Merguez-frites (classic French street food, 1 serving): 3 whole grilled merguez links (225g raw, approximately 165g cooked) served in a split baguette with harissa sauce, mustard, and crispy frites. The baguette absorbs the fat from the sausage — the bread is integral to the dish, not optional. This is the canonical French fast-food preparation.

Shakshuka au merguez (4 servings): Crumble and brown 2 links (150g raw) merguez in a 30cm oven-safe pan over medium-high heat for 8 minutes. Add 1 can (400g) crushed tomatoes + 1 roasted red pepper + 2 teaspoons harissa + 1 teaspoon cumin. Simmer 10 minutes. Create 4 wells, crack in 4 eggs. Bake at 180°C (356°F) for 8–10 minutes until whites are set. Garnish with fresh cilantro and feta.

Couscous royal (8 servings): The celebratory version uses merguez alongside lamb chops and chicken. 8 merguez links (600g) grilled separately and served with 800g semolina couscous + lamb-vegetable broth + harissa on the side. The term "royal" indicates the use of multiple meats, with merguez being the essential element.

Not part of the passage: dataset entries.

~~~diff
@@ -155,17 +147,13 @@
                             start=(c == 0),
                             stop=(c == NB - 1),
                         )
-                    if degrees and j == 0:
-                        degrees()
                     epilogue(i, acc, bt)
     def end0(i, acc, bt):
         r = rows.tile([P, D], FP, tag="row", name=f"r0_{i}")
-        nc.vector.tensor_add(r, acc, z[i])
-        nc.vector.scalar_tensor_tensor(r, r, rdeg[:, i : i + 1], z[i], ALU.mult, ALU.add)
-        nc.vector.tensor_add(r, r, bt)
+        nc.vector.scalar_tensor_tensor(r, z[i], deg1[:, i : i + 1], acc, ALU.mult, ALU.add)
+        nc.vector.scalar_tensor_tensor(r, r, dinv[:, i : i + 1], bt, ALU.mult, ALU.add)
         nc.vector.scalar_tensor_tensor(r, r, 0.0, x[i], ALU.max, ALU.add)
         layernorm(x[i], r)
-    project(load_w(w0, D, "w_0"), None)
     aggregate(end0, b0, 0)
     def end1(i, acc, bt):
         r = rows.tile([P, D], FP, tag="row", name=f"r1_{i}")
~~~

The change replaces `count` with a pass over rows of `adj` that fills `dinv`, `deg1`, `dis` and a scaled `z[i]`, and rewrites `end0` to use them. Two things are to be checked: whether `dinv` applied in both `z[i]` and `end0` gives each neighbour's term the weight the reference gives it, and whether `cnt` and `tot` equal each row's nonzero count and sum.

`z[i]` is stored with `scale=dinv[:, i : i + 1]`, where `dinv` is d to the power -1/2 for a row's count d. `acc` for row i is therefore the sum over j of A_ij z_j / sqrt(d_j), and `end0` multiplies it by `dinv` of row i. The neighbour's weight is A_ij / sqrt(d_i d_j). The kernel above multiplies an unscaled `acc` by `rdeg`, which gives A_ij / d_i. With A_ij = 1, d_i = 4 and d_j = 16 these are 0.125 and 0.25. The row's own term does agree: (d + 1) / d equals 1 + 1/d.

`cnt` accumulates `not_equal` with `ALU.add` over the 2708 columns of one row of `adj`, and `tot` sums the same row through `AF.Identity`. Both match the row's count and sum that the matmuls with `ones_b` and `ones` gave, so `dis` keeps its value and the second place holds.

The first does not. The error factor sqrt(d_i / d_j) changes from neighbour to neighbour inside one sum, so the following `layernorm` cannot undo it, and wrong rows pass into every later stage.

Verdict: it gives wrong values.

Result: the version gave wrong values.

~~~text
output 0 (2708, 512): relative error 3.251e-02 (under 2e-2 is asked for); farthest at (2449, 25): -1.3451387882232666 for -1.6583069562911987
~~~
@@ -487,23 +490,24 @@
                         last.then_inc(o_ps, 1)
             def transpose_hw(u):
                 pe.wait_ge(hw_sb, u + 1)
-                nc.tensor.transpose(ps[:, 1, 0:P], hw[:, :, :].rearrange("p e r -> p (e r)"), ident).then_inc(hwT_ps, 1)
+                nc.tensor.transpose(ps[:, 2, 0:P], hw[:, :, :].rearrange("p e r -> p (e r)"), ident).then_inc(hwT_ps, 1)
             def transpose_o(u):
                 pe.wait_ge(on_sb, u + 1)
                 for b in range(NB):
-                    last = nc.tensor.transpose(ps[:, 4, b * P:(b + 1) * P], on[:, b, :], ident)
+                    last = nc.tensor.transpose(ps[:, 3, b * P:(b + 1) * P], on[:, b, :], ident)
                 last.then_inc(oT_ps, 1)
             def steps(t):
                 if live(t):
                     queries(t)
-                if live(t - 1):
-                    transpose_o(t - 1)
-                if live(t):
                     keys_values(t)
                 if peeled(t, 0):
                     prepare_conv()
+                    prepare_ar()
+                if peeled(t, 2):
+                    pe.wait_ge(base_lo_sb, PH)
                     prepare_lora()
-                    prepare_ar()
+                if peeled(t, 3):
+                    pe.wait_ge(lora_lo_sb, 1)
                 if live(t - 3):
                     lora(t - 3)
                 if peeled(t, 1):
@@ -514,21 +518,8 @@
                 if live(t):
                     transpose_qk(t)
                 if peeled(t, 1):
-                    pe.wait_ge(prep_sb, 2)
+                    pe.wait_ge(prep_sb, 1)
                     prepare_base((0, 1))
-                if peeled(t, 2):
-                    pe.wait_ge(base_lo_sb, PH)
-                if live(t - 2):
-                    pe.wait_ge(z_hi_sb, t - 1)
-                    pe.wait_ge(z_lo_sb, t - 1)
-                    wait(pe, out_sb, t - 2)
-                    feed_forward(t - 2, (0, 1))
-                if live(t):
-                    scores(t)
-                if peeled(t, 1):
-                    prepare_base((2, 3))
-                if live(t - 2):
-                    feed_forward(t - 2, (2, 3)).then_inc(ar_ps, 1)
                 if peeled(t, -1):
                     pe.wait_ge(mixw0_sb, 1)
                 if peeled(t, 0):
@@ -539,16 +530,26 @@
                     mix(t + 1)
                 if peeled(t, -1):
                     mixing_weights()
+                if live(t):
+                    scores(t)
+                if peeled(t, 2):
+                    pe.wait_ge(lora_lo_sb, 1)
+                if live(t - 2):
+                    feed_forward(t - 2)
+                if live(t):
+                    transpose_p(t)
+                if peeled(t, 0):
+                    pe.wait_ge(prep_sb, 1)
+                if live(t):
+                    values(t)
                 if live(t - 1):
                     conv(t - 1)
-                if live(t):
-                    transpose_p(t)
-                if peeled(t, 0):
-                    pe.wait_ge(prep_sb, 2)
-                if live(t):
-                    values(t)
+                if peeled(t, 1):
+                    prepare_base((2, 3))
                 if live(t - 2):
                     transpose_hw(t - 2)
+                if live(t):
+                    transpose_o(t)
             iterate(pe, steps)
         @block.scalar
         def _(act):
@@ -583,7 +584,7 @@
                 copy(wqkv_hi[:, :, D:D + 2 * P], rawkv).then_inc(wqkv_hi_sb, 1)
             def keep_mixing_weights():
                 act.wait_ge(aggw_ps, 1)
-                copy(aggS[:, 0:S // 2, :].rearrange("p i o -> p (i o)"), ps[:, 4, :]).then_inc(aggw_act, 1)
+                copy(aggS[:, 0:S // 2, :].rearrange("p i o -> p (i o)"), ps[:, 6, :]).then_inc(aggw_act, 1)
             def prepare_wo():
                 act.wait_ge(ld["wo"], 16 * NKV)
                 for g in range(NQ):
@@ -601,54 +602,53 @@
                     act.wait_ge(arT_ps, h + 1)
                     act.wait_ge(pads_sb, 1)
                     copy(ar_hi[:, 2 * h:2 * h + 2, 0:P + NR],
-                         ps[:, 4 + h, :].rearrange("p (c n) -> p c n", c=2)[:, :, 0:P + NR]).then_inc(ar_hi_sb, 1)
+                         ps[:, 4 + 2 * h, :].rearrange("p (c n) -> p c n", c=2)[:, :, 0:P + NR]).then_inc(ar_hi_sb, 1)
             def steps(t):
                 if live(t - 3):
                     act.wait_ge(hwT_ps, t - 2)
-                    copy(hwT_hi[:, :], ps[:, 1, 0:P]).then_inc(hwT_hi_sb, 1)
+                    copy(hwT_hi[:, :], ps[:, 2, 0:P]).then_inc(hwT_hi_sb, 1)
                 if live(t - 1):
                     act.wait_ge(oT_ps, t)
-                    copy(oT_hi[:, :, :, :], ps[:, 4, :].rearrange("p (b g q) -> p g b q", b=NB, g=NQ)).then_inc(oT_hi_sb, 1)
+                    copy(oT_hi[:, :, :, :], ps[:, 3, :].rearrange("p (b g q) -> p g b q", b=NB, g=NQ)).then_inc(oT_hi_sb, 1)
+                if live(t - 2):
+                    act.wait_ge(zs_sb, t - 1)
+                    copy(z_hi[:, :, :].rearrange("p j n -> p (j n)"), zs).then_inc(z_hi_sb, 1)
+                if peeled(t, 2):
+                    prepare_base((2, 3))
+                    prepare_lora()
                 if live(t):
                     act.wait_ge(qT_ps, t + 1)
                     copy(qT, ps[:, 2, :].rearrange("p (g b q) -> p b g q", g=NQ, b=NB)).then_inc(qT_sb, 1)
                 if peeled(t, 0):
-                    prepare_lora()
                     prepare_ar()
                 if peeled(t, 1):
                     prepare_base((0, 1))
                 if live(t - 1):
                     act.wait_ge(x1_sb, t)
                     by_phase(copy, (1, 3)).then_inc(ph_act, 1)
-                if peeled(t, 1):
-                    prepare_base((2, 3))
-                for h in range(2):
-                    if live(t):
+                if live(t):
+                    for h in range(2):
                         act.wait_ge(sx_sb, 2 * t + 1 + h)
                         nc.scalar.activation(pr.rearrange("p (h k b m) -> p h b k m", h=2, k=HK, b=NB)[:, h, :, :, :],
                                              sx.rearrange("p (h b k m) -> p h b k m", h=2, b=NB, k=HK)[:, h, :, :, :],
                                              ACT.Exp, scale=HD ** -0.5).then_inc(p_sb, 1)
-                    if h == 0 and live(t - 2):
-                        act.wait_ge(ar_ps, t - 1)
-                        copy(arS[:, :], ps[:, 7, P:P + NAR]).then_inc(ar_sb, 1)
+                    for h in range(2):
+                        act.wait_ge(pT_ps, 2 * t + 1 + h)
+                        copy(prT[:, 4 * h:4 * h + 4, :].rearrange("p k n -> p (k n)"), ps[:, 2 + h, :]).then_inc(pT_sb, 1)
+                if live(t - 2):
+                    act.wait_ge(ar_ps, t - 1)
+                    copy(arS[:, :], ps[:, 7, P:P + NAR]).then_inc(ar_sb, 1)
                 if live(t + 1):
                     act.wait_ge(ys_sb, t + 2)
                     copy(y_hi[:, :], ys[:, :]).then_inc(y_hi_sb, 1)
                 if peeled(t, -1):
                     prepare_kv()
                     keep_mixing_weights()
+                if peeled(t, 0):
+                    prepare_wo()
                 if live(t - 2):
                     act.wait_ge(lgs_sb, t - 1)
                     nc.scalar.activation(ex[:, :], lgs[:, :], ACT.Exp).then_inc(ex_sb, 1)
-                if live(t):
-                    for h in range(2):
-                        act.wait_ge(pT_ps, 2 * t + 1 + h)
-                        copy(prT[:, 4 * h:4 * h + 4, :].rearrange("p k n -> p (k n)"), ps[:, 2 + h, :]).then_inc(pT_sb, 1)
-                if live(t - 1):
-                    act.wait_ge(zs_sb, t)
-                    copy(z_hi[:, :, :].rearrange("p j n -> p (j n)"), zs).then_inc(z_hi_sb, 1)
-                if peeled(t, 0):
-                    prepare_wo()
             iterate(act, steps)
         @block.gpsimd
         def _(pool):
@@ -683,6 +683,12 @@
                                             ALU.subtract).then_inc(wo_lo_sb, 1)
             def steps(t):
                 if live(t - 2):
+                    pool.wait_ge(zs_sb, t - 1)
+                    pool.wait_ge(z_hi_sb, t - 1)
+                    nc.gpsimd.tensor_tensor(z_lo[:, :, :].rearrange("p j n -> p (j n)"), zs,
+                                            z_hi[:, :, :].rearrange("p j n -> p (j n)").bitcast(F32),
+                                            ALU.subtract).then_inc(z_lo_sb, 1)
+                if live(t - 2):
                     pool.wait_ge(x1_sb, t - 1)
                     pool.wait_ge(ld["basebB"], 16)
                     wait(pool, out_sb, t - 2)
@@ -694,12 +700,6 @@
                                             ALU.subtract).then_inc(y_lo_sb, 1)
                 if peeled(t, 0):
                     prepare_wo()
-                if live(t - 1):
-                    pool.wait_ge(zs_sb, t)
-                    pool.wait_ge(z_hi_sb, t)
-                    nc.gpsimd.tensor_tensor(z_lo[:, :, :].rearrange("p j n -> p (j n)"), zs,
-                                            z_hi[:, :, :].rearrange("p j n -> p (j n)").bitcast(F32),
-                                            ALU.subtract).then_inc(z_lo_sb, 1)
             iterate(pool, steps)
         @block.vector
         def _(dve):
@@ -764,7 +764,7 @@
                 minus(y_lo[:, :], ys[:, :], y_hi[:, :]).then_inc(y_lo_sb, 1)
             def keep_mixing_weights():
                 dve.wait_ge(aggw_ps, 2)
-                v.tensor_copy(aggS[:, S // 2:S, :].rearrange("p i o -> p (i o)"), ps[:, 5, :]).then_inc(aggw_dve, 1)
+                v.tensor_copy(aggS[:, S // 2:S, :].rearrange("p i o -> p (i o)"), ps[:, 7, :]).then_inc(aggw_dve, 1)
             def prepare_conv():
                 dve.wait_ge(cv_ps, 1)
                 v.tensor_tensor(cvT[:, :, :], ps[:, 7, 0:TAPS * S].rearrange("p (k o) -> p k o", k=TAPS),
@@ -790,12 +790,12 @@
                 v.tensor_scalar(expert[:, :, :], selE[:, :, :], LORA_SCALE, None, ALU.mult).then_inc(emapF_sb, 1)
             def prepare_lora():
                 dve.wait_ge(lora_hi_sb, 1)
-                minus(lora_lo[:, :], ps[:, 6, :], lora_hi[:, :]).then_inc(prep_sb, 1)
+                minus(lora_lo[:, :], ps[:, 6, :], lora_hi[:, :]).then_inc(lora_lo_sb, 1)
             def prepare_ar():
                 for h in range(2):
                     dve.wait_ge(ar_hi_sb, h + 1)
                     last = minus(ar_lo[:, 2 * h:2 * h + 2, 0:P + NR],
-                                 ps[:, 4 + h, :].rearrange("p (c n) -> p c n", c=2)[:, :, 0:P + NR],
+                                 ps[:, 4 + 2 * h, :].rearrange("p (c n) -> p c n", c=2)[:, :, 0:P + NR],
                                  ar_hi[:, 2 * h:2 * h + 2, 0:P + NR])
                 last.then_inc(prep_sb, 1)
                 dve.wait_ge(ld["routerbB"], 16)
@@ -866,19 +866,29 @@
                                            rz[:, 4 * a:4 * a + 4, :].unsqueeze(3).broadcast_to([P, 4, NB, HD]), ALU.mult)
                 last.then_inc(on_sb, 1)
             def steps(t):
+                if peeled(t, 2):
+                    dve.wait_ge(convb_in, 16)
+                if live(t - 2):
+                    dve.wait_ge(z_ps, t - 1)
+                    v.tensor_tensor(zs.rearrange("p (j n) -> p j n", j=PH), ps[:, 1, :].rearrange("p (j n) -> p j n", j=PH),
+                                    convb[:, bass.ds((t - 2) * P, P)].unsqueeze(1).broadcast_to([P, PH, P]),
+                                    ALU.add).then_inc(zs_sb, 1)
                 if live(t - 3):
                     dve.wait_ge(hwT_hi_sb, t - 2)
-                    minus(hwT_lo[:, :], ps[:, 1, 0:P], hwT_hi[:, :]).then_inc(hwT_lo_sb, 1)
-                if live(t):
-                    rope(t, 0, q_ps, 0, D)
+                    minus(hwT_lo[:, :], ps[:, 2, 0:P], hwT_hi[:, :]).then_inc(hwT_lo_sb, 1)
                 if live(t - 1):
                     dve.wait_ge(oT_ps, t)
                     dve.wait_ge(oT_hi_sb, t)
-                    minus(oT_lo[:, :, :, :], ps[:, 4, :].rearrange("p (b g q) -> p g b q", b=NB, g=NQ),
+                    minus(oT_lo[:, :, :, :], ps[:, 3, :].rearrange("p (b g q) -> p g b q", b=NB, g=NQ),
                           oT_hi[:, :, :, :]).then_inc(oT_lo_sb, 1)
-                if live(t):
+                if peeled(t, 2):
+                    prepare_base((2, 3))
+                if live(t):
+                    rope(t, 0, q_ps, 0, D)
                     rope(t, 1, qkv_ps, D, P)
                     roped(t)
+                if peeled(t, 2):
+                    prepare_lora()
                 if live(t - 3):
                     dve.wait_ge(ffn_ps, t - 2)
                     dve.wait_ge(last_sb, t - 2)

Nutritional Profile and Food Safety

Merguez is a high-fat, high-sodium fresh sausage. Per 100g raw: approximately 280 calories, 18g protein, 23g fat (9g saturated), 1g carbohydrate, 750–900mg sodium (varies by producer). Per 1 whole link (75g raw): approximately 210 calories, 13.5g protein. The significant fat content is why merguez cooks so well over high heat — the rendering fat bastes the meat from within.

Food safety for fresh merguez: like all fresh (uncooked) sausages, merguez must be cooked to a minimum internal temperature of 71°C (160°F). It should not be eaten pink or rare despite the red exterior color from spices. Fresh links keep in the refrigerator for 2–3 days; freeze raw for up to 2 months (beyond this the fat begins to oxidize and the spice notes deteriorate). Cook from frozen by baking at 180°C (356°F) for 25–30 minutes rather than grilling, which can char the exterior before the center cooks through.